Why not simply say Liberal Islam won't be Liberal till it becomes so? Kazmi is aware of the very different trajectories of the Khoja and Bohra communities. Both are 'liberal' in terms of education, female empowerment, type of employment etc. Neither has been shaped by the contingencies of 'the nexus between traditional, or classical, Islamic authority, and the power of the state. Yet, in the latter, community activists come to your home to see if you have a Western type toilet or a proper Eastern one. If you don't demolish your Western toilet and install an Eastern one, you are penalised through your digital identity and may face a ruinous economic boycott. Khoja Muslims, by contrast, can have any sort of crapper they like. The Aga Khan is not concerned about how they poo. The Bohras have displaced the Khojas- because the Aga Khan and Muhammad Ali Jinnah backed Pakistan and so many Khojas emigrated to Pakistan- as the economically more advanced and entrepreneurially more successful of the two- at least in India. Yet, Eastern toilets and female genital mutilation have become an obsession of the Bohras, not the Khojas. Why? The Aga Khan is of mainly European ancestry and lives in an European manner. He is liberal and encourages his followers to embrace liberalism. The last two heads of the Bohra community, however, chose to go in the other direction. Both Khojas and Bohras are legally free to abandon their community. Conversion to the dominant sect would be supported by the State. Still, there are advantages in adhering to a 'costly signal' based separating equilibrium because this increases 'liberal' freedom of a purely economic sort. This in turn means that every other type of freedom becomes more, not less, achievable.
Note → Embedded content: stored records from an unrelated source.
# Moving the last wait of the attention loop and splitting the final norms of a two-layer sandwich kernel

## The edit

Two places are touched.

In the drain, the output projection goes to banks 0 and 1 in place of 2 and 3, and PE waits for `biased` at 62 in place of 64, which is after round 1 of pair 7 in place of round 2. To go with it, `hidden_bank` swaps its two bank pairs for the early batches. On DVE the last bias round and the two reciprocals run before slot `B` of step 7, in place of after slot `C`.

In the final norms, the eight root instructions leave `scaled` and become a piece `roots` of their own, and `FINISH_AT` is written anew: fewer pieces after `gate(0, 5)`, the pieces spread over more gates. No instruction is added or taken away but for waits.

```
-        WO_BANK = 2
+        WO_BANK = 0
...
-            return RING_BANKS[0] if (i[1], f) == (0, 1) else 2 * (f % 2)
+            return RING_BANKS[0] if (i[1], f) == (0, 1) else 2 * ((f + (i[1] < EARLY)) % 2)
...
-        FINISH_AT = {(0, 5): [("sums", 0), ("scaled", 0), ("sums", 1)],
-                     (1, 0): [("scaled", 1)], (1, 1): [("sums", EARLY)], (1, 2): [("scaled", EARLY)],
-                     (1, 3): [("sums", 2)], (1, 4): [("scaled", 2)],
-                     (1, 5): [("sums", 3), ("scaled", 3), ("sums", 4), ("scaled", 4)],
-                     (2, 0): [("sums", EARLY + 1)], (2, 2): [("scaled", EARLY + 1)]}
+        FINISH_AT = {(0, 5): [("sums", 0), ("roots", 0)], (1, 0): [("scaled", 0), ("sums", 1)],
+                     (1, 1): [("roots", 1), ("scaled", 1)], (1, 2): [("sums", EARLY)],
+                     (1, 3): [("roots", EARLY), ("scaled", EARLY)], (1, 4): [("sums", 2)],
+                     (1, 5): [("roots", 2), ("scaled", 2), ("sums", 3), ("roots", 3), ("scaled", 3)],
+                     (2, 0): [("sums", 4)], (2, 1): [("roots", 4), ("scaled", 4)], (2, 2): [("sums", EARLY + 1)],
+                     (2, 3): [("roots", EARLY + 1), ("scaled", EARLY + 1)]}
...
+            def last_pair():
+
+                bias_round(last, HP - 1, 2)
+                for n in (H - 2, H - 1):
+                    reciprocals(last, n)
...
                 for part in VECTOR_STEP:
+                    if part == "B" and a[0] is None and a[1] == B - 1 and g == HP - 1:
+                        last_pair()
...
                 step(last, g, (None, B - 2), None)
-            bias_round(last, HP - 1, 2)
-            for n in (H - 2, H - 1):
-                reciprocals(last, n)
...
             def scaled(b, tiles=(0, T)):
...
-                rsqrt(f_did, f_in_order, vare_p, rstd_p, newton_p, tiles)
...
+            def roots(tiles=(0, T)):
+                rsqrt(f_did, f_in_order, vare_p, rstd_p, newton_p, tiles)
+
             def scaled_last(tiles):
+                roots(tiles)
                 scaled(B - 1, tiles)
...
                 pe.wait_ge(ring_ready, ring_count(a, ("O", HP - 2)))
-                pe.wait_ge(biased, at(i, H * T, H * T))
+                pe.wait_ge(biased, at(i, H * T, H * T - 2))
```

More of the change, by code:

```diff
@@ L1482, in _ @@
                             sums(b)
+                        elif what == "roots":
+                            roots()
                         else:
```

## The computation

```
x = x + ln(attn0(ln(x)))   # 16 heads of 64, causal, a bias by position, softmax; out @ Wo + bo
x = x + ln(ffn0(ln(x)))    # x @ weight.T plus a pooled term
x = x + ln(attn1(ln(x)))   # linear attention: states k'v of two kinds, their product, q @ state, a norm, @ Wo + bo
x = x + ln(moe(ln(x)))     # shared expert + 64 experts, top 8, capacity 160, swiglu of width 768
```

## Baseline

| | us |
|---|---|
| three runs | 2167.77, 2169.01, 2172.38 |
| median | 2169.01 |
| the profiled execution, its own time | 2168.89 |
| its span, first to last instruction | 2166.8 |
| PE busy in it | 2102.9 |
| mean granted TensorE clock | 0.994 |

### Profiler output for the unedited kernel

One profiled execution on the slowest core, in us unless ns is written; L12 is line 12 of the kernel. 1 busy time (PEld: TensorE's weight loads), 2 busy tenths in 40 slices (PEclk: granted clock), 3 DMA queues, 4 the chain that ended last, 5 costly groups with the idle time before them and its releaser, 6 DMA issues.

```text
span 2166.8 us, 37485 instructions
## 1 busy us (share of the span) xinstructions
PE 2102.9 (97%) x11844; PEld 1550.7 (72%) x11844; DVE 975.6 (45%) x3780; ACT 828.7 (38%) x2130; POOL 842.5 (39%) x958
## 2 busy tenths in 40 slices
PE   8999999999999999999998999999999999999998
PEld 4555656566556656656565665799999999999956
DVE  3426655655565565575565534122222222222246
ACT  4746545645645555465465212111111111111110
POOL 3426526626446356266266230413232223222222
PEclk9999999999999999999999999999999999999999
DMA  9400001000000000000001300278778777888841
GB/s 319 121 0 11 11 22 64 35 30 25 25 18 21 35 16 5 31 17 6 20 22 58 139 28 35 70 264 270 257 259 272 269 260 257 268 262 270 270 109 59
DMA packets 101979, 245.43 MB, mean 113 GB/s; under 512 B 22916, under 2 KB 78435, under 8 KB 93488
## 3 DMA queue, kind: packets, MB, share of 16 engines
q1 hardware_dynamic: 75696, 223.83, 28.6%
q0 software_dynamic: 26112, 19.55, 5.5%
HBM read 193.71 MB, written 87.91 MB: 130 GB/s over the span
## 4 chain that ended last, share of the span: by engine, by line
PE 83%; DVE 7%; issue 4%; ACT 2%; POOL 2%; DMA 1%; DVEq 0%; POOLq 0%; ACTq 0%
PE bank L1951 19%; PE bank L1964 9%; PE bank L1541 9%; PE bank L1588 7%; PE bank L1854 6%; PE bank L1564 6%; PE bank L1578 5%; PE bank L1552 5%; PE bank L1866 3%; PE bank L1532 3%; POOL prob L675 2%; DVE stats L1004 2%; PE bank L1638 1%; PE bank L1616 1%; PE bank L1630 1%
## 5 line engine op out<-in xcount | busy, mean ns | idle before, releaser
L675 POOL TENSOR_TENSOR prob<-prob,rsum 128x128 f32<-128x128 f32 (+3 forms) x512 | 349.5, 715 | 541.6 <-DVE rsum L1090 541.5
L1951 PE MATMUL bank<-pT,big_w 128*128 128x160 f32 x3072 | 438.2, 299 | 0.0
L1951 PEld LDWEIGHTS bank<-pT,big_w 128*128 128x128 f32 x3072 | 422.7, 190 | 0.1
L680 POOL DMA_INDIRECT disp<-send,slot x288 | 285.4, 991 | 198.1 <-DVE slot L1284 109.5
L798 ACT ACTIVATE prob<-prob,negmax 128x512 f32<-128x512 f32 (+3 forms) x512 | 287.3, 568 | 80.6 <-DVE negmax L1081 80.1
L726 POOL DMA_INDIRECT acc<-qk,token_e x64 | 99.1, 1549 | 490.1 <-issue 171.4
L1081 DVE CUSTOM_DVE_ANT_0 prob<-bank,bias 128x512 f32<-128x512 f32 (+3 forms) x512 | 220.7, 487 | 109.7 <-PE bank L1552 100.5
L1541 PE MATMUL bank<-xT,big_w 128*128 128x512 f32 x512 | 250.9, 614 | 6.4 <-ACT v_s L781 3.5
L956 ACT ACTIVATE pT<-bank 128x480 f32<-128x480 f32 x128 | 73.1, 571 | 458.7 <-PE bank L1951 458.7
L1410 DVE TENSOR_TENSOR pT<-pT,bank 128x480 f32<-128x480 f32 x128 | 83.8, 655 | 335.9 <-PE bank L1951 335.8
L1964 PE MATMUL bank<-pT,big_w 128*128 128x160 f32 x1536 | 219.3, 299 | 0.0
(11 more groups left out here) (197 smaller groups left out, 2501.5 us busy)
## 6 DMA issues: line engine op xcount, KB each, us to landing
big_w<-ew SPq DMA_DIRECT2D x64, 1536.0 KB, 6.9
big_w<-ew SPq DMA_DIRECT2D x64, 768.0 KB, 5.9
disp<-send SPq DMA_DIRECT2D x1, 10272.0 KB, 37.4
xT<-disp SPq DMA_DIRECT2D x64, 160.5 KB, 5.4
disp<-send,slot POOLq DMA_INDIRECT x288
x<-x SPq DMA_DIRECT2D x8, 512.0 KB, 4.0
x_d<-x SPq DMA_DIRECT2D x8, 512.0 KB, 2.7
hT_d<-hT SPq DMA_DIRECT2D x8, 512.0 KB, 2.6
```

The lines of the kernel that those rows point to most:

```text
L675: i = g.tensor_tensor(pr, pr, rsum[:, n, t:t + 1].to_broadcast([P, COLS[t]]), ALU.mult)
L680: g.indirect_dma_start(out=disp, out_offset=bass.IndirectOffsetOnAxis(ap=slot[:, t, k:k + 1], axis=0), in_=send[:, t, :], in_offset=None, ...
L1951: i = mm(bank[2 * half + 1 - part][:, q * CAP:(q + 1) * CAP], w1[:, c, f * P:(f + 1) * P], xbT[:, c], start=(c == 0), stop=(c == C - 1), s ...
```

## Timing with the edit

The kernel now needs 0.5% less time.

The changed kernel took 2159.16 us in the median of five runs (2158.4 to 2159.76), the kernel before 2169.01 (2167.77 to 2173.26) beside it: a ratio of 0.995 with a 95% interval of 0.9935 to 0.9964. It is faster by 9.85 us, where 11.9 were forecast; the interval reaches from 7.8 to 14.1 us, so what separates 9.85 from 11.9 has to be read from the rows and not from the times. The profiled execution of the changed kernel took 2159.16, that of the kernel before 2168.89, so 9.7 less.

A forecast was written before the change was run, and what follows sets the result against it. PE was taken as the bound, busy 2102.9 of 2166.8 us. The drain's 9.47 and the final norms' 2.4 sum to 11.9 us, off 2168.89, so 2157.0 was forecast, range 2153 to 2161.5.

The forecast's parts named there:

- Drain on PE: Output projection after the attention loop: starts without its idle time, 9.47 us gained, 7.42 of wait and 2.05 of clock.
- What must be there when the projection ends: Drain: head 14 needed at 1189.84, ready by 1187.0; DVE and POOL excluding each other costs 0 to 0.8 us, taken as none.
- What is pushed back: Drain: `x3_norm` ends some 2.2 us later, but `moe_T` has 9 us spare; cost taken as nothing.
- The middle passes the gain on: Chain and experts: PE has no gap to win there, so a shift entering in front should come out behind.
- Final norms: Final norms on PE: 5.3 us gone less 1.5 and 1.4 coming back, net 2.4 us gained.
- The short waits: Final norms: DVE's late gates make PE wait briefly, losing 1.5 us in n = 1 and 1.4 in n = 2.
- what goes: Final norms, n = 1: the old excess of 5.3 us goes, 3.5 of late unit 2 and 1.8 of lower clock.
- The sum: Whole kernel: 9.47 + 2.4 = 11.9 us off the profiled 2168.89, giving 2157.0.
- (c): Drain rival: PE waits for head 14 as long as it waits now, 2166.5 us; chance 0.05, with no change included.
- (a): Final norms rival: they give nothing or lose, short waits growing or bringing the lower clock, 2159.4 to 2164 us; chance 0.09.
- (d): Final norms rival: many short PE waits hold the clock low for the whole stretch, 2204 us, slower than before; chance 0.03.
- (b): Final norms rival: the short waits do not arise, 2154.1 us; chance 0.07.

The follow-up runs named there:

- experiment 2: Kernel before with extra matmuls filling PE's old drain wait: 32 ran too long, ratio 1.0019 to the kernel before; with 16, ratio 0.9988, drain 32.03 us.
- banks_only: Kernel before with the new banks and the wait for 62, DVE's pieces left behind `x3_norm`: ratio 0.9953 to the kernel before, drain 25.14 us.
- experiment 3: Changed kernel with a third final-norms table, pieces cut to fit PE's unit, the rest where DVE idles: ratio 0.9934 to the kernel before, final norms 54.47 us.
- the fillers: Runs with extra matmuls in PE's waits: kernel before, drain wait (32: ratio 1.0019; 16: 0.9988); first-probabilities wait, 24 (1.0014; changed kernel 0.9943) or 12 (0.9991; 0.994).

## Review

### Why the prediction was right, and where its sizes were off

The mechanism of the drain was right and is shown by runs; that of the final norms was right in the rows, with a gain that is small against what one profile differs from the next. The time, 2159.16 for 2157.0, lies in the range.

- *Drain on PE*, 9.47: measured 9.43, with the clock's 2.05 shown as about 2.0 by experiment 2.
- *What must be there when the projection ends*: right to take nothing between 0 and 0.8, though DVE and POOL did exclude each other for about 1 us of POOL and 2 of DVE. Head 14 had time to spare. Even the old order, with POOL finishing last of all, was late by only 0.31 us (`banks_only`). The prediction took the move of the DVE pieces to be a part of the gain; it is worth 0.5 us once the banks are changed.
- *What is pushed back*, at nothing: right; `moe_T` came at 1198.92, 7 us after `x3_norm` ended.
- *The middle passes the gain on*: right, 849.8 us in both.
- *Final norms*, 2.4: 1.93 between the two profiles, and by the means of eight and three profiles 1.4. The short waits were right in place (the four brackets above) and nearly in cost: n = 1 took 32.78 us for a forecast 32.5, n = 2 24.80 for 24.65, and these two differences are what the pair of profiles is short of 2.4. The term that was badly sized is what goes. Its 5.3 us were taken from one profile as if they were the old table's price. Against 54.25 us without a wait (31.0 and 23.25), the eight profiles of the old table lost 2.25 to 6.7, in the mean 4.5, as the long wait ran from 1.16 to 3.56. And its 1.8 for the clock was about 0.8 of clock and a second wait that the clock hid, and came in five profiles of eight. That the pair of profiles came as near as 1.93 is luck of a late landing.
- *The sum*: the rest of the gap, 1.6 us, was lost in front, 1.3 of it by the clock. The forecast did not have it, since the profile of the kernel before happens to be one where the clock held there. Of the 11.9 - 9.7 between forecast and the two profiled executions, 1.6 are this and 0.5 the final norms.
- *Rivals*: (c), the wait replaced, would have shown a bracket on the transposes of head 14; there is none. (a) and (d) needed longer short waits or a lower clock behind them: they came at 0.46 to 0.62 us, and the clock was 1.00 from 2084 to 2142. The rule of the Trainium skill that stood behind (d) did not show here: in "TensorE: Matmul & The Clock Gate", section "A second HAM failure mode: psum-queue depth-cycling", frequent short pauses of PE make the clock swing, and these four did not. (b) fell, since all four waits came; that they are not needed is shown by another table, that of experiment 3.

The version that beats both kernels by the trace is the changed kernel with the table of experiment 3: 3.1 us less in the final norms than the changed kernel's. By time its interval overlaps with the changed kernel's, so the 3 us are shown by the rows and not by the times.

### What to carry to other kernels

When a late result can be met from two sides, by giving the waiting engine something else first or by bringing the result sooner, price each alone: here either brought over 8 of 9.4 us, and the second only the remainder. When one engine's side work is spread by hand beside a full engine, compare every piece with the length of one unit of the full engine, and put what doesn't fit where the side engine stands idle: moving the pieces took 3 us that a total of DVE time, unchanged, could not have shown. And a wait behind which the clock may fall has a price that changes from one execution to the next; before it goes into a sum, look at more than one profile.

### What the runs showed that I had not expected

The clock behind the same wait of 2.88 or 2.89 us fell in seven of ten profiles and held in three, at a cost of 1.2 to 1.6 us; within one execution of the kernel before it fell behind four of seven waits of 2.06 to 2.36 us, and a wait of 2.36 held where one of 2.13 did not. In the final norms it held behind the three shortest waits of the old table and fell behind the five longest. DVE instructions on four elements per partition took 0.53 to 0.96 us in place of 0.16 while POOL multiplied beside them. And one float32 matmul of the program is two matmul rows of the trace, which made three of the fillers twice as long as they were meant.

It also needs to discover a more creative form of political theory that moves beyond reviving a ‘Golden Age’ of Islamic polities, or duplicating the Western liberal state.
In other words, it doesn't exist and won't exist till it discovers it does so. 
This might imply a more de-territorialised and decentralised vision of Muslim politics in a globalised age.
So, something purely gestural. 
And if it is to retain any transcendent power as a form of faith – to be a viable alternative to both secularism and militancy in an age of voluntarism – a re-enchantment that also makes room for forms of individual spirituality not jealously guarded by traditional authorities might prove more effective.
Not just gestural but also involving fairies at the bottom of the garden. 
Whether or not any of this will happen, or is even possible, is, of course, an open question.
Nope. It is a silly and therefore closed question. 
But unless we interrogate the intellectual premises of liberal Islam more vigorously, away from the fallacious arguments of Islamophobes, no amount of support for an ‘Islamic Reformation’ or ‘moderate’ Islam, however well-intentioned, will lead to meaningful change and empowerment, nor solve the current quagmire of militancy.
You can't 'interrogate' a premise. 
It is something assumed to be true for the purpose of an argument.
You can interrogate the neighbour's cat.
Unless it is sleeping.
The Prophet cut off a portion of his cloak so as not to disturb a sleeping cat.
That is 'Islamic Liberalism' in a nutshell.
Why?
Because it is also Islam in a nutshell.
As for the lucubrations of the pedants- recall the hadith 'the stupidity of the savants is the darkness of the age.'- let those sleeping dogs lie and go interrogate the neighbor's cat.